# EXERCISE MATERIAL
>>>>
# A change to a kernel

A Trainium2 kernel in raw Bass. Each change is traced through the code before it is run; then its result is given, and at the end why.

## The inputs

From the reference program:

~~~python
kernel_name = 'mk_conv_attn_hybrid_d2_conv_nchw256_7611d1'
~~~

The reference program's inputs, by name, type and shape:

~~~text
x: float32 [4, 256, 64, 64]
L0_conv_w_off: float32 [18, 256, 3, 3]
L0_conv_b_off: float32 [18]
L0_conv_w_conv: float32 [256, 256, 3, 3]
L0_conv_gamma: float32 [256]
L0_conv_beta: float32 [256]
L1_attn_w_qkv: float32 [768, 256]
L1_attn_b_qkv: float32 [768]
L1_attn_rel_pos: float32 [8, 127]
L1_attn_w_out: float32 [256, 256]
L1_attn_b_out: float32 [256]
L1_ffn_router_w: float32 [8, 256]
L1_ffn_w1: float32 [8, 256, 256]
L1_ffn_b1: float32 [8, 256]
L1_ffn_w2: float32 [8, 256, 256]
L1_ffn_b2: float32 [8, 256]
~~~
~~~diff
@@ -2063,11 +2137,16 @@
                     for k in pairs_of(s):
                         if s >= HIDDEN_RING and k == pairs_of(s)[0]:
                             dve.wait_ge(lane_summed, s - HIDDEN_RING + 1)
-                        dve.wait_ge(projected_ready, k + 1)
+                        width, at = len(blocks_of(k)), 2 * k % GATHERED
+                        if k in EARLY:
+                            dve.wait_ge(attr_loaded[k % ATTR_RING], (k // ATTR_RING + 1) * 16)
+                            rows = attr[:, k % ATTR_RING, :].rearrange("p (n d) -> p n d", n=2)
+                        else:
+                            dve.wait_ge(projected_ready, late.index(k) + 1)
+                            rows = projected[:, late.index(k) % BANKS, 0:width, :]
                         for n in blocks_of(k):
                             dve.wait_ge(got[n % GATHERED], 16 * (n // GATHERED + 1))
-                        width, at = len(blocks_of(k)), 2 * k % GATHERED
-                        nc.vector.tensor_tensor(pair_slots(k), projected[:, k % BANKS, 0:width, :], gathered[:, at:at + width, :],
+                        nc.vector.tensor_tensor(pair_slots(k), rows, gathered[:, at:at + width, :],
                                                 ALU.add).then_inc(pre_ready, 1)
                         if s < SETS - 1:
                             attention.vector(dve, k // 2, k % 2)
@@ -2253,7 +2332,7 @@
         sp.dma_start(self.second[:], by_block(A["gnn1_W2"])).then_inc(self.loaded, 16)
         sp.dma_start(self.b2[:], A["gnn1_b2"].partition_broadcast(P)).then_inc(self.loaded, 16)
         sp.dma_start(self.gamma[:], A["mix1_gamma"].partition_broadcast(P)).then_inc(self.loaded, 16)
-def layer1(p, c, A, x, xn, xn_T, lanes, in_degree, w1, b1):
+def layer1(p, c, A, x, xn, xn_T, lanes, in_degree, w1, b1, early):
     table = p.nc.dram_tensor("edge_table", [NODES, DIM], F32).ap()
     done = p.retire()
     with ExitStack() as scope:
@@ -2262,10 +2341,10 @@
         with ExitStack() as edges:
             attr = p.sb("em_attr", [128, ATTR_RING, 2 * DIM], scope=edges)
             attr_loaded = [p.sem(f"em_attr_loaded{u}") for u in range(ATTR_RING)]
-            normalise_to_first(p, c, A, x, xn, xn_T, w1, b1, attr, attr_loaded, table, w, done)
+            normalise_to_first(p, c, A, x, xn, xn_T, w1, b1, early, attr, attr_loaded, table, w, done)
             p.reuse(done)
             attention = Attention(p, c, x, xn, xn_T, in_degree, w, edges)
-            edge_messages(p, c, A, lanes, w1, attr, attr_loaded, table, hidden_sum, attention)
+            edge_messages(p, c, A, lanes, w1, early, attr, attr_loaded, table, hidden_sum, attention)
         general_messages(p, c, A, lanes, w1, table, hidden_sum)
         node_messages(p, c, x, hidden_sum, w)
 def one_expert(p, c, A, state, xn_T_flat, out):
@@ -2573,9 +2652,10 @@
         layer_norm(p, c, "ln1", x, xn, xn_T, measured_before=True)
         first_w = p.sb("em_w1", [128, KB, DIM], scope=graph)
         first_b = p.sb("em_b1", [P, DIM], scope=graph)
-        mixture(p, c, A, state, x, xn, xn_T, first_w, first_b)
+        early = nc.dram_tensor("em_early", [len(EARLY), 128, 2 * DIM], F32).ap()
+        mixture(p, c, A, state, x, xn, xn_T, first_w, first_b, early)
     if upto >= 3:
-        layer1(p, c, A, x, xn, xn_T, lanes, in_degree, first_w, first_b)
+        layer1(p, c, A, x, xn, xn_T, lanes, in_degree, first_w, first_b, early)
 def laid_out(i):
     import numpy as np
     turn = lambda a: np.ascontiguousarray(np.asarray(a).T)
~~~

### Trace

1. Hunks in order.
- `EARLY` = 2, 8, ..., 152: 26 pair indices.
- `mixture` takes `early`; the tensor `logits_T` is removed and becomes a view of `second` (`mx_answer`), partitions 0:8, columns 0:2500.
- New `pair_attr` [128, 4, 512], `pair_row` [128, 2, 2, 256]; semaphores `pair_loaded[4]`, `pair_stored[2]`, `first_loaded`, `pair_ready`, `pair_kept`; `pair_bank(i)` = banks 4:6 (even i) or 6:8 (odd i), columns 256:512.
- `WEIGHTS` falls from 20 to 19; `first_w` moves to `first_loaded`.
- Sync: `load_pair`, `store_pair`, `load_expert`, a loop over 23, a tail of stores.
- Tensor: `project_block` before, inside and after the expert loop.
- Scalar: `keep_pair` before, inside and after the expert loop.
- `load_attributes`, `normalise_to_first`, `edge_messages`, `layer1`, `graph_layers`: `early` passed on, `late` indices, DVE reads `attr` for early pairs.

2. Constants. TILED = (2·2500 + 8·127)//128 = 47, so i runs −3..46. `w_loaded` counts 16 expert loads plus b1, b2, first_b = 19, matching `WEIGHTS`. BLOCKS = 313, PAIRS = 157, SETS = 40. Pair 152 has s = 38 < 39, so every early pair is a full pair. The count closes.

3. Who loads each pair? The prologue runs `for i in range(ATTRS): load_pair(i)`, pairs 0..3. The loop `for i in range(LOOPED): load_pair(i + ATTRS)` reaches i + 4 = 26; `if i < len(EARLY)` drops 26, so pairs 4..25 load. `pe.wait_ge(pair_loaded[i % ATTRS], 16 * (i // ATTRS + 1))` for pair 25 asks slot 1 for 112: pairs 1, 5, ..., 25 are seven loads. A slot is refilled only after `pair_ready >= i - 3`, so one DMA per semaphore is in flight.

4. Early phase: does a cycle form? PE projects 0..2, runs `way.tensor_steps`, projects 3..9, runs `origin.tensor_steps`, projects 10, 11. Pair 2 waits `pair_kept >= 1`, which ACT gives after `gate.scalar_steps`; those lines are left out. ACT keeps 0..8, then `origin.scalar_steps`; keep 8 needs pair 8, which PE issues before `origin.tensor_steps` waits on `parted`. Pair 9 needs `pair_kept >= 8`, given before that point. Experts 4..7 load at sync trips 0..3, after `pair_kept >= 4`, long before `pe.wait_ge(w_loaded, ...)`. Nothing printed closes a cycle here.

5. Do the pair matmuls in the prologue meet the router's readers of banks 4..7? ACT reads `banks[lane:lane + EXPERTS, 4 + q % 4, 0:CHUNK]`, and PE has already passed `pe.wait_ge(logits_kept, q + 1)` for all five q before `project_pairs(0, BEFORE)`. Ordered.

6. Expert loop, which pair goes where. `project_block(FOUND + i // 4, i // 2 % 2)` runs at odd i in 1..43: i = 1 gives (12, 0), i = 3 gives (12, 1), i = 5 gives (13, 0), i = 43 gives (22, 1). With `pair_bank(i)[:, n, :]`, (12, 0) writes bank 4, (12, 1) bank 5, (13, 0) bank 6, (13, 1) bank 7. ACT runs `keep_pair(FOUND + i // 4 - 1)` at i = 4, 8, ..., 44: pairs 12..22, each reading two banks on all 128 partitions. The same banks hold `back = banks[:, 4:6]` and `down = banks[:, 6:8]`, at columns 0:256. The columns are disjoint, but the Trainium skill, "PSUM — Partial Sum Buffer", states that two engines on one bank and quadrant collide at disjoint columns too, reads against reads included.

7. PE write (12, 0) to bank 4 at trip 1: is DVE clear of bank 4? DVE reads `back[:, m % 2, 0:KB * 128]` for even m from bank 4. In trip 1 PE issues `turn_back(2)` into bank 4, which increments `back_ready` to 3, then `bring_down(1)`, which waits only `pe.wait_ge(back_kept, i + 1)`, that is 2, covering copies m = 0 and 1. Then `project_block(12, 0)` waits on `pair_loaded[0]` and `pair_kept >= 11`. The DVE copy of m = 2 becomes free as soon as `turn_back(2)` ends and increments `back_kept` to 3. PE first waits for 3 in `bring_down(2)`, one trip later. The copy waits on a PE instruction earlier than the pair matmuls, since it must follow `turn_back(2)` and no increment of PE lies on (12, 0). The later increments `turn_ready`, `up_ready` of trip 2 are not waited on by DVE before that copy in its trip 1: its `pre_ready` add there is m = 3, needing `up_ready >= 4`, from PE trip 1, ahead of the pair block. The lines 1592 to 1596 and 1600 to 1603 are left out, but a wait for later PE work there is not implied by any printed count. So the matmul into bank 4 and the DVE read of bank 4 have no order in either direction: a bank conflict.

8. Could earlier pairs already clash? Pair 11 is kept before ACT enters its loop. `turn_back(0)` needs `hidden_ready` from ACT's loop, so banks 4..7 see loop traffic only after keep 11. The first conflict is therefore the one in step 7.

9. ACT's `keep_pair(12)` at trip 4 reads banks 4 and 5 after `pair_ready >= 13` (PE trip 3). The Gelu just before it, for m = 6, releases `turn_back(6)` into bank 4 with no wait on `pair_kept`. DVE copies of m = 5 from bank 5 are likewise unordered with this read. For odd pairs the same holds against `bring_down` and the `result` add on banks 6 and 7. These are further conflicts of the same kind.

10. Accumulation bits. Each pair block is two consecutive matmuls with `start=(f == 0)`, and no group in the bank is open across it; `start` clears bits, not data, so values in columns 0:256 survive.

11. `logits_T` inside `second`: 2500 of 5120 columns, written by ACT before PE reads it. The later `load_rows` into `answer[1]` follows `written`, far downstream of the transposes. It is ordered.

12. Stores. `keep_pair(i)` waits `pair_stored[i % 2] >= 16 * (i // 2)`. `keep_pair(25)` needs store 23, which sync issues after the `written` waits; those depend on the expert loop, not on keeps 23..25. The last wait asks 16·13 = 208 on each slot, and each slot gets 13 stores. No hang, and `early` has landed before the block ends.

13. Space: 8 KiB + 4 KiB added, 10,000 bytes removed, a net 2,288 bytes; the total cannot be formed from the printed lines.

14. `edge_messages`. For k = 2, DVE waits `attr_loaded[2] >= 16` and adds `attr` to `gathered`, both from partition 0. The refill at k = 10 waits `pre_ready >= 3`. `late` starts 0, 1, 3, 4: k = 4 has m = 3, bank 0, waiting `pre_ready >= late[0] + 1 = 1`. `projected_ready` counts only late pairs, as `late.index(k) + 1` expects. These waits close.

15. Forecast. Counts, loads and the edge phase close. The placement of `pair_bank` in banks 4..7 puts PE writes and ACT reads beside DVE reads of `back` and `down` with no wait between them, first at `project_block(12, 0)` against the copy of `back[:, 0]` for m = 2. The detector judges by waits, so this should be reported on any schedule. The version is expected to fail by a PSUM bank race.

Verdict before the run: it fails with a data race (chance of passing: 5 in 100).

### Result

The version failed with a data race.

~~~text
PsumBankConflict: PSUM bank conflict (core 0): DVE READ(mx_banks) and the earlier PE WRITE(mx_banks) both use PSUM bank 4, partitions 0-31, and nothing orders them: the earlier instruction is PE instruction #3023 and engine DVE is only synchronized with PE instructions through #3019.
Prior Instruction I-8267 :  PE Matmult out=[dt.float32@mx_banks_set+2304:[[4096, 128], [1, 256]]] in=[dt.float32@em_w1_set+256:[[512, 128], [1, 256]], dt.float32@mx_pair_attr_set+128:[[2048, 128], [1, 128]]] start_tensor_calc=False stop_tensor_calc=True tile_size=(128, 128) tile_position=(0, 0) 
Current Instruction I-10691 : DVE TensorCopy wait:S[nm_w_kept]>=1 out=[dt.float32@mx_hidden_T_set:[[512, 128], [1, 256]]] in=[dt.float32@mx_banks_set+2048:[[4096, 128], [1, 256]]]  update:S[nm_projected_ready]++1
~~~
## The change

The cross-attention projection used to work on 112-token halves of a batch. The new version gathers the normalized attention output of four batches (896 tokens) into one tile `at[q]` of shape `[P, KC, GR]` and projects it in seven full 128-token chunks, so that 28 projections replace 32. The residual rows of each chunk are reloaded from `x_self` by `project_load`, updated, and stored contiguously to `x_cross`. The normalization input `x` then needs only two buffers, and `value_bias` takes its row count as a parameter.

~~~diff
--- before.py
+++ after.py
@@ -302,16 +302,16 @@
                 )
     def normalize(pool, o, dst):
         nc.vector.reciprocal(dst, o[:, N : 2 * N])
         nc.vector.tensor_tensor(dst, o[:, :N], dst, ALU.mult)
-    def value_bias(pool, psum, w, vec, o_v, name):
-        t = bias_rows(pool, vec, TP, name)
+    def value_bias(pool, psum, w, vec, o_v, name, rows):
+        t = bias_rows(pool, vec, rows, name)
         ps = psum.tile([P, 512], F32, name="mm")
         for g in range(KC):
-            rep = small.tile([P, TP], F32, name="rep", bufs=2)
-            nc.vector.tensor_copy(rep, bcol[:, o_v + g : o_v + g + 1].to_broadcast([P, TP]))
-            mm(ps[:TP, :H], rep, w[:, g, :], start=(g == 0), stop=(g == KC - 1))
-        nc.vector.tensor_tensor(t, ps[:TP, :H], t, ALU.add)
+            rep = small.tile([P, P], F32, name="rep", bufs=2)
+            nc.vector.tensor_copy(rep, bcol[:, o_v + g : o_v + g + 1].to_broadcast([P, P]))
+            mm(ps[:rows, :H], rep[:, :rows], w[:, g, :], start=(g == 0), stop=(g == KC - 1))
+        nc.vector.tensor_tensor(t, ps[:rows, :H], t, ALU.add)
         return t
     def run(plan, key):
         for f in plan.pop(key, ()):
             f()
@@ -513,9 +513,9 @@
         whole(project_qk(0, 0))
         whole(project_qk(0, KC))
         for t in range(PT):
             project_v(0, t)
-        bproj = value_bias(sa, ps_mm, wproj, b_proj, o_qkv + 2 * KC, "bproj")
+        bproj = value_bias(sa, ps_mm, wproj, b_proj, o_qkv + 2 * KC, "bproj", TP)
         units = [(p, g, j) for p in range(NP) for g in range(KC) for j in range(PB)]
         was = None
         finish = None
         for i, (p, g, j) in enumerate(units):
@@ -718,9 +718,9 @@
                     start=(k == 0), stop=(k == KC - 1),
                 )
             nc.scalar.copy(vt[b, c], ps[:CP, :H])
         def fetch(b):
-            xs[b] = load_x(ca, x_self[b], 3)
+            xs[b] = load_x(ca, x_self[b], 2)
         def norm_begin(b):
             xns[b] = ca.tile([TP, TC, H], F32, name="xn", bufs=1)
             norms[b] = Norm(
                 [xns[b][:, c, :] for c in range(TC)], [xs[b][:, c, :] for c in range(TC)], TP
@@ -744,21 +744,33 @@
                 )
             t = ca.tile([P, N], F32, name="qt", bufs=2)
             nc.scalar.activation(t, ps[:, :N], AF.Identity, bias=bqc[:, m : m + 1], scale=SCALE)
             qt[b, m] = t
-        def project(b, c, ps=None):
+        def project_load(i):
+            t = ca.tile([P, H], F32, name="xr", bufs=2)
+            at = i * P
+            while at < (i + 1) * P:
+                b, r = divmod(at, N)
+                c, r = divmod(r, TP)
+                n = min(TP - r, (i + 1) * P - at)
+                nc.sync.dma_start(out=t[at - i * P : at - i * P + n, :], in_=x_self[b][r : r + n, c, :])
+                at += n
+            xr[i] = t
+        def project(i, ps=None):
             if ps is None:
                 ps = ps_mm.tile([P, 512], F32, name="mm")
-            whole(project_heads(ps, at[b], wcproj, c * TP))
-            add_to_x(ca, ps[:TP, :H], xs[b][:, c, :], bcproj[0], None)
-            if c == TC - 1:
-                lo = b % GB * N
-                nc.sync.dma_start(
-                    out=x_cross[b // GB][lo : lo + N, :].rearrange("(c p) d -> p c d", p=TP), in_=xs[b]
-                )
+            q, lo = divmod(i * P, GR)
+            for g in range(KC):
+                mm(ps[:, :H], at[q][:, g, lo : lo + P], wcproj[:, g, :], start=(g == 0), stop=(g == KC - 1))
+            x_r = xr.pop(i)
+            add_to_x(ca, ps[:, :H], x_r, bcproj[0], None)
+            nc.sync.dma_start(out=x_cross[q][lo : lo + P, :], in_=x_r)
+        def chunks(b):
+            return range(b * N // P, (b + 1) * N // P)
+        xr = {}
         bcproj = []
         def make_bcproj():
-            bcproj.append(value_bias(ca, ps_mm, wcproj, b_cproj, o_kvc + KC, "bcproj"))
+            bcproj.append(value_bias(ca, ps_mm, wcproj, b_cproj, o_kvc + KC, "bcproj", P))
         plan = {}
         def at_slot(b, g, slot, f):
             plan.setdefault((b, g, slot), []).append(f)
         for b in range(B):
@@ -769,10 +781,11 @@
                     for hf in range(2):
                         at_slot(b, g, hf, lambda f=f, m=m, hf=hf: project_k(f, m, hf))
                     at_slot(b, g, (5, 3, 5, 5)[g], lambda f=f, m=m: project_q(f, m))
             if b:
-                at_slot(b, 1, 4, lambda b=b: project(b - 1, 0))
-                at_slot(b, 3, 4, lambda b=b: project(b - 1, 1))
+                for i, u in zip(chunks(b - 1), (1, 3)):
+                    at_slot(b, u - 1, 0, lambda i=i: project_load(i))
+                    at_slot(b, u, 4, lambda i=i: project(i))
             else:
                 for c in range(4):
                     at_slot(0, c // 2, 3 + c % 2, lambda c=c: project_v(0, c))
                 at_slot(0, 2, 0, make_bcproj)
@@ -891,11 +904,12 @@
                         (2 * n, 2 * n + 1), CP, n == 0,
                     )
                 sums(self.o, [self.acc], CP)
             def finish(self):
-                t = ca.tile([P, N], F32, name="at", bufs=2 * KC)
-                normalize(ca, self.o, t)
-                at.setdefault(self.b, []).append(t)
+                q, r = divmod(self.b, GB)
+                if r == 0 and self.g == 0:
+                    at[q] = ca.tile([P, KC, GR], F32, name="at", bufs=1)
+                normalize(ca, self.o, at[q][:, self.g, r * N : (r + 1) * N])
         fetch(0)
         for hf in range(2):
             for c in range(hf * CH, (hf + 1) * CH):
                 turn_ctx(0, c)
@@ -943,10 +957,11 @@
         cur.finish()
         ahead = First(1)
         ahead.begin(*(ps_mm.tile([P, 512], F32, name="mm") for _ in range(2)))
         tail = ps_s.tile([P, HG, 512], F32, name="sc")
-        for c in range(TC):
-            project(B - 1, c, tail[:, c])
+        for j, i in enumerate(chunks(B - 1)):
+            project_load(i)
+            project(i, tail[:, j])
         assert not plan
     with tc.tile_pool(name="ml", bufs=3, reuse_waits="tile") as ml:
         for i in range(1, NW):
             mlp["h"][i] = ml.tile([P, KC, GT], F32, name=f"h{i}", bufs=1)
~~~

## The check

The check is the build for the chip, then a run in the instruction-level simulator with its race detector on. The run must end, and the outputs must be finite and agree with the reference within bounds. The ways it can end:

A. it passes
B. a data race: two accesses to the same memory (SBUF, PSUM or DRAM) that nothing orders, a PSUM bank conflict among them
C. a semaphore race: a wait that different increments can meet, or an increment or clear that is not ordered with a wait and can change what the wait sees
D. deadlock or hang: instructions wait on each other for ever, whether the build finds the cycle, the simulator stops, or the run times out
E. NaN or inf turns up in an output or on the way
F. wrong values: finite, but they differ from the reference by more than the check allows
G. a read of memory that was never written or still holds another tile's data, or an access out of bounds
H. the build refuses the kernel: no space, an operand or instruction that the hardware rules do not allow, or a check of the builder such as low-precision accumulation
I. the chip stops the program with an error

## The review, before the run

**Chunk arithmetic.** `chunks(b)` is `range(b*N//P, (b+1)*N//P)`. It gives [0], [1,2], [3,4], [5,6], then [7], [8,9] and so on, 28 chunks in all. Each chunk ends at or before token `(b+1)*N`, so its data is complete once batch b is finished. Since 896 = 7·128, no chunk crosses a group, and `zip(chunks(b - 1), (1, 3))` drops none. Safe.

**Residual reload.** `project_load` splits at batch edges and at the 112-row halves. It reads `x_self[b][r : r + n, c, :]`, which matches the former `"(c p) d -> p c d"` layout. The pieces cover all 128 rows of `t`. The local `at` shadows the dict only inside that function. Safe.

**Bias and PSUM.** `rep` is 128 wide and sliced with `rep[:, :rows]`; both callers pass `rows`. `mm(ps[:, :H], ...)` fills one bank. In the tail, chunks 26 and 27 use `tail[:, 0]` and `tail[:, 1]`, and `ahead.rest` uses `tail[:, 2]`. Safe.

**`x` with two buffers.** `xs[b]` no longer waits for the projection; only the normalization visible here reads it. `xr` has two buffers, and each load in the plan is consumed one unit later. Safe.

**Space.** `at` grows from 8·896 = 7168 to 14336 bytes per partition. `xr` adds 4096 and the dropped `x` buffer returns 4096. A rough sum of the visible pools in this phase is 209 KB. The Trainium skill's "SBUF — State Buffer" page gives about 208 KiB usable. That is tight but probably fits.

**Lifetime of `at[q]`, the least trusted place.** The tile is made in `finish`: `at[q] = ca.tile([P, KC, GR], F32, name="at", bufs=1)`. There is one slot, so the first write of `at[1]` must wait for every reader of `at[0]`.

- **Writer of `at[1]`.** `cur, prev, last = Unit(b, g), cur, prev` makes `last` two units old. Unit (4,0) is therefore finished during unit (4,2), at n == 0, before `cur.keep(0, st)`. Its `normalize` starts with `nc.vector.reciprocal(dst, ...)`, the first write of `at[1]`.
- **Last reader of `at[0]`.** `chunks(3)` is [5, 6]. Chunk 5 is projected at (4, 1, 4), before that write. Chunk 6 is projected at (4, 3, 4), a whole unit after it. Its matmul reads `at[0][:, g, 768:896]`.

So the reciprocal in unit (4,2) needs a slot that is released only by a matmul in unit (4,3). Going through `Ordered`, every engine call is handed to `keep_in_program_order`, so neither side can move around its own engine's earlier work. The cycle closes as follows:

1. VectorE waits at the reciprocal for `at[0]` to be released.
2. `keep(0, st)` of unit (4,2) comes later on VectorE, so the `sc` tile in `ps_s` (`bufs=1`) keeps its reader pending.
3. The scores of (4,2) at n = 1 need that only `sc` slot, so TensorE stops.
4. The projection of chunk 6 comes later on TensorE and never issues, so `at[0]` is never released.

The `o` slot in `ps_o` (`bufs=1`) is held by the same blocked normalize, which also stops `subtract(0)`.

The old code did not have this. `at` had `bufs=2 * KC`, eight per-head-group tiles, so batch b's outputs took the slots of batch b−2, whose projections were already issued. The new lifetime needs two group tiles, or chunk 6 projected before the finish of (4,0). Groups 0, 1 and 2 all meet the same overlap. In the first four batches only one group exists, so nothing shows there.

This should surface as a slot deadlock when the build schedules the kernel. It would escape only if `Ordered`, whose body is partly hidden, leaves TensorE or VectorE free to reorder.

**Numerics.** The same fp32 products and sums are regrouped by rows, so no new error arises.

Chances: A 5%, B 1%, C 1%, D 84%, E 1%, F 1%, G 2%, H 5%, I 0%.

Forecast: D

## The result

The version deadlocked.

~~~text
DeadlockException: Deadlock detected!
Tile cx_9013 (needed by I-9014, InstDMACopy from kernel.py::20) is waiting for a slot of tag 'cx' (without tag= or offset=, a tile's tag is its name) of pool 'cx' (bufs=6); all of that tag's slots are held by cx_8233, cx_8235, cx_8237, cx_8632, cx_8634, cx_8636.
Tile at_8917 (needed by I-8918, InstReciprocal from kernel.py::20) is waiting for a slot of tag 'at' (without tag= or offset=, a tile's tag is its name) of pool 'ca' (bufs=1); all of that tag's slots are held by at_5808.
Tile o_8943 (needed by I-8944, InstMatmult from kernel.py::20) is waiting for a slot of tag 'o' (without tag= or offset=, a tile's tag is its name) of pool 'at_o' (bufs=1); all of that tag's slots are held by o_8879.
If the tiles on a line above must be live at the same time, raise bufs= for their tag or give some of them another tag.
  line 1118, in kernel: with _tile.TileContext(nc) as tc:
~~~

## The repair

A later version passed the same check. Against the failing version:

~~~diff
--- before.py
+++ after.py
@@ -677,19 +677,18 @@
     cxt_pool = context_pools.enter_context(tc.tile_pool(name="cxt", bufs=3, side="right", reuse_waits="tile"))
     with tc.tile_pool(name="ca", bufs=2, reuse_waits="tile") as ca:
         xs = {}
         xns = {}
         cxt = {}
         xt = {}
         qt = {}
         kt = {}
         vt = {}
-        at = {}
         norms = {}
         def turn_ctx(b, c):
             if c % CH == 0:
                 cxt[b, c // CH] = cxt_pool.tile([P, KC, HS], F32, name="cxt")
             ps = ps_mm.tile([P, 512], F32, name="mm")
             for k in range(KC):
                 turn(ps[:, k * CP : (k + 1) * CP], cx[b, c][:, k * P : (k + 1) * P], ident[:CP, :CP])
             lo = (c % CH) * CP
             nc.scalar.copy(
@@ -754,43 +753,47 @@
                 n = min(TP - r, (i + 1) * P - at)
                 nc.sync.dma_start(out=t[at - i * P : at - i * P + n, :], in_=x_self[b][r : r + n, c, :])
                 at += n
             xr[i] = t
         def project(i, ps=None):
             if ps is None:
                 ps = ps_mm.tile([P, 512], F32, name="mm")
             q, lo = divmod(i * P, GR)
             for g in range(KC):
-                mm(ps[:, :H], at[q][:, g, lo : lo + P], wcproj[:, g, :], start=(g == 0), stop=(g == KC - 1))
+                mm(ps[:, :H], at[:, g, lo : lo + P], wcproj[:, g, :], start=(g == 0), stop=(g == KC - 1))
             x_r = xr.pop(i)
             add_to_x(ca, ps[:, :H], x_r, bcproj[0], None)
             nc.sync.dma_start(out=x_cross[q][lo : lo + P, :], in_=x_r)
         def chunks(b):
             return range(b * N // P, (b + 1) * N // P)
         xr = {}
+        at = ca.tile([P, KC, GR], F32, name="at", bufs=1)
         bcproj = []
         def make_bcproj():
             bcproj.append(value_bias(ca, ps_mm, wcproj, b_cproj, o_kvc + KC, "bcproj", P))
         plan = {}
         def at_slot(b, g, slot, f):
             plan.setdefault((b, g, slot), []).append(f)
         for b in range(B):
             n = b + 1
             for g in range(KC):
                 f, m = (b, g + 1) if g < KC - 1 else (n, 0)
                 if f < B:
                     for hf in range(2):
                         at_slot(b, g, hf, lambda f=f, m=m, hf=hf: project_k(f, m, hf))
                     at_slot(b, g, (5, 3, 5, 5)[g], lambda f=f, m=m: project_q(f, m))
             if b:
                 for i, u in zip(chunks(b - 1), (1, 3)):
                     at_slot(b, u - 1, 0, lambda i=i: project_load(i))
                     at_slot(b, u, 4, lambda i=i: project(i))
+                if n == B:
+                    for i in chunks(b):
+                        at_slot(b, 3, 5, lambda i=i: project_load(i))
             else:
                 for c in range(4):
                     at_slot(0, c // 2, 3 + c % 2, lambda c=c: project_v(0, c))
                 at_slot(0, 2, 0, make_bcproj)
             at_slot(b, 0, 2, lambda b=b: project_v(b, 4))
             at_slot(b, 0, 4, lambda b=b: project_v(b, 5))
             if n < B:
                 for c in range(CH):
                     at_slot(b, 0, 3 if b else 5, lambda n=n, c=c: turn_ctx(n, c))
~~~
<<<<
# PROBLEM
Retype exactly the span of lines from the one with "i), columns 256:512." through the one with "for early pairs."; include both ends and omit the rest of the material.

# RESULT BELOW
- New `pair_attr` [128, 4, 512], `pair_row` [128, 2, 2, 256]; semaphores `pair_loaded[4]`, `pair_stored[2]`, `first_loaded`, `pair_ready`, `pair_kept`; `pair_bank(i)` = banks 4:6 (even i) or 6:8 (odd i), columns 256:512.
- `WEIGHTS` falls from 20 to 19; `first_w` moves to `first_loaded`.
- Sync: `load_pair`, `store_pair`, `load_expert`, a loop over 23, a tail of stores.
- Tensor: `project_block` before, inside and after the expert loop.
- Scalar: `keep_pair` before, inside and after the expert loop.
- `load_attributes`, `normalise_to_first`, `edge_messages`, `layer1`, `graph_layers`: `early` passed on, `late` indices, DVE reads `attr` for early pairs.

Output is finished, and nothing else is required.